Material shown below:

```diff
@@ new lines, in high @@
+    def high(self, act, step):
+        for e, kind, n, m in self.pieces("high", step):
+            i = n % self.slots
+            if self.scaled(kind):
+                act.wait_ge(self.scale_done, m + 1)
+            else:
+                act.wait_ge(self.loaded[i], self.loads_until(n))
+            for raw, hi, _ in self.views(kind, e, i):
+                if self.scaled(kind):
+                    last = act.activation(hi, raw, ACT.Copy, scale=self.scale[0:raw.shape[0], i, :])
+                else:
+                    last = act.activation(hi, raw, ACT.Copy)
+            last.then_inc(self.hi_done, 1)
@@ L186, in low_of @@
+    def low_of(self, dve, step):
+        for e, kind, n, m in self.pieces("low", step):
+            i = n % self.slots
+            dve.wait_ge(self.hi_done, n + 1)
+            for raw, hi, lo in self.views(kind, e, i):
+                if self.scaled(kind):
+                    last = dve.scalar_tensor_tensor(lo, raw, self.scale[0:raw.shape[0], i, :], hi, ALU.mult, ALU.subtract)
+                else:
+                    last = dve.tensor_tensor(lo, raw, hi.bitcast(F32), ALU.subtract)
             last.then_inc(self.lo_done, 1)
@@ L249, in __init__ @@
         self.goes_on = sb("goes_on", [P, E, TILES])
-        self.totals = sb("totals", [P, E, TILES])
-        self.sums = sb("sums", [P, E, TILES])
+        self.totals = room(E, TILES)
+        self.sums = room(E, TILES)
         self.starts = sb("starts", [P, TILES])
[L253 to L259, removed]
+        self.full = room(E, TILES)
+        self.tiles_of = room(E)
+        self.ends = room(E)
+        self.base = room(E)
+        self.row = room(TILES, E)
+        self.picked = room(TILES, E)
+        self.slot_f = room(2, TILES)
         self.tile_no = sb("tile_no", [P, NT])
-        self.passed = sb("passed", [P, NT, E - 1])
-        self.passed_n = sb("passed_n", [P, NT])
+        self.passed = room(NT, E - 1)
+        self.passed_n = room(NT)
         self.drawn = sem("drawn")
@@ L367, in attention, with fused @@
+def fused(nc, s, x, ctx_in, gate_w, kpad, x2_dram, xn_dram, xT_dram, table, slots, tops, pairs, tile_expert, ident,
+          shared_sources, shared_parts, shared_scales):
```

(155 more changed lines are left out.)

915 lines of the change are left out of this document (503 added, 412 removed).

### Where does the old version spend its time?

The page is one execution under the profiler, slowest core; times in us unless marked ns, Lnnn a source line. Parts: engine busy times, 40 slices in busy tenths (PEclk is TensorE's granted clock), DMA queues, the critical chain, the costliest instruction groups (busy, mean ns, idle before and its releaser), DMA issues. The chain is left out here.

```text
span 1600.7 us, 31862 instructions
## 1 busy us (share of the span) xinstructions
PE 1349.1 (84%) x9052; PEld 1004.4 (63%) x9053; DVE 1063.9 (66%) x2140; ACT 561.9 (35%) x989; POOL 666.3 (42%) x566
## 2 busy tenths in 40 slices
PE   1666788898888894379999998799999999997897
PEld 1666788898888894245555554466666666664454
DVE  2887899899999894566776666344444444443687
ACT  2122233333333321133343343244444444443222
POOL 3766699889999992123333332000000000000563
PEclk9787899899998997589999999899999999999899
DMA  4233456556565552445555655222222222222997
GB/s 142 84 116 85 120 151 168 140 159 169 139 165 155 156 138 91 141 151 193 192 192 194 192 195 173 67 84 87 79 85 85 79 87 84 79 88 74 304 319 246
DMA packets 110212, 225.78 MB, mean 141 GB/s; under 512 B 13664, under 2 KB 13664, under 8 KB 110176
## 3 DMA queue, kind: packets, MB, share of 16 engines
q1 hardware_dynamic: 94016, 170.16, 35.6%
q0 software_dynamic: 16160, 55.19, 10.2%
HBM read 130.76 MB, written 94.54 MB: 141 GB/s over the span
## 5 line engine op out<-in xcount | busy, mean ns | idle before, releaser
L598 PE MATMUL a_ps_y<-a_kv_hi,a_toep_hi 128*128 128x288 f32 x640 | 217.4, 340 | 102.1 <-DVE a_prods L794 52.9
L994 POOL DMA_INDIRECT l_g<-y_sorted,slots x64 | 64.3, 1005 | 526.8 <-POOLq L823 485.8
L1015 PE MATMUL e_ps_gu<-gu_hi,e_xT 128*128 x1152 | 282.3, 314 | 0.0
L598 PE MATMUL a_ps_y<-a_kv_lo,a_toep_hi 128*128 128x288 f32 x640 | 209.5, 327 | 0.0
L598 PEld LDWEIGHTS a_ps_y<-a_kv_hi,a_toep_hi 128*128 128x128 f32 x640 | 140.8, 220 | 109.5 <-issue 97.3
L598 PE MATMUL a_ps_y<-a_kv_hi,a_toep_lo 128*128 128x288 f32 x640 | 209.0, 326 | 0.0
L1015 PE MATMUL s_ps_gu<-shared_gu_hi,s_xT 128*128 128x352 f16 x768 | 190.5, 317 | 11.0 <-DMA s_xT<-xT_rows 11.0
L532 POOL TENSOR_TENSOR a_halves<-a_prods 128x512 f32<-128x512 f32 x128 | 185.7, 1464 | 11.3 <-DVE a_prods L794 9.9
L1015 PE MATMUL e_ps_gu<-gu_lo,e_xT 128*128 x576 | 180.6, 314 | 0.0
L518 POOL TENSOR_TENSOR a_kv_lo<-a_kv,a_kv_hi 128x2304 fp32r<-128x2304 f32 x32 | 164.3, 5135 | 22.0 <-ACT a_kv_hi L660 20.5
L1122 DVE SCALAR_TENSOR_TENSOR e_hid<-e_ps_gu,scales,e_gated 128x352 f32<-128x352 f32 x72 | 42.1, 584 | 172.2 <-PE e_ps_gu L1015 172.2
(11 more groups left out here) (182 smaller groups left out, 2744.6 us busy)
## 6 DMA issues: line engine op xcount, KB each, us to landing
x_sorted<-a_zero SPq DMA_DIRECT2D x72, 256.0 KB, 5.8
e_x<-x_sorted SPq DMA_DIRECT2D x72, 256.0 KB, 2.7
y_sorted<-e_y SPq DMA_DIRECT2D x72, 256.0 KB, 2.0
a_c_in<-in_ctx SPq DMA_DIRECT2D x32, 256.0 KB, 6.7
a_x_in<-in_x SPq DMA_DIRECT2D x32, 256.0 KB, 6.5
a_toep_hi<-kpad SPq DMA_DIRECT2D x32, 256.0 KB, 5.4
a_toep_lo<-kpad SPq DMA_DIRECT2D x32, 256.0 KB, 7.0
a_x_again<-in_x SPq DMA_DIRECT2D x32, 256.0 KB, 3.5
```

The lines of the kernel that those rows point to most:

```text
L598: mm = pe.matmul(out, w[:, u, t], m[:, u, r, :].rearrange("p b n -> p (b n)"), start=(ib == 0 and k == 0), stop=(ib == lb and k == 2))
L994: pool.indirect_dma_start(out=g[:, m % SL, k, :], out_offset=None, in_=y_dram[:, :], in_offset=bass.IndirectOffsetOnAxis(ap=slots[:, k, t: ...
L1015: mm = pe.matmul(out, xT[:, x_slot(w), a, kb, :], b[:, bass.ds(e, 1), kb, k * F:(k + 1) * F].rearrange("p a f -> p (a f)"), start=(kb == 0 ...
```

End of Material shown.

* **Work request**:
Write out exactly, and only, each line from the one with "The lines of" down to the last line of the records above.

* **Solved problem**:
The lines of the kernel that those rows point to most:

```text
L598: mm = pe.matmul(out, w[:, u, t], m[:, u, r, :].rearrange("p b n -> p (b n)"), start=(ib == 0 and k == 0), stop=(ib == lb and k == 2))
L994: pool.indirect_dma_start(out=g[:, m % SL, k, :], out_offset=None, in_=y_dram[:, :], in_offset=bass.IndirectOffsetOnAxis(ap=slots[:, k, t: ...
L1015: mm = pe.matmul(out, xT[:, x_slot(w), a, kb, :], b[:, bass.ds(e, 1), kb, k * F:(k + 1) * F].rearrange("p a f -> p (a f)"), start=(kb == 0 ...
```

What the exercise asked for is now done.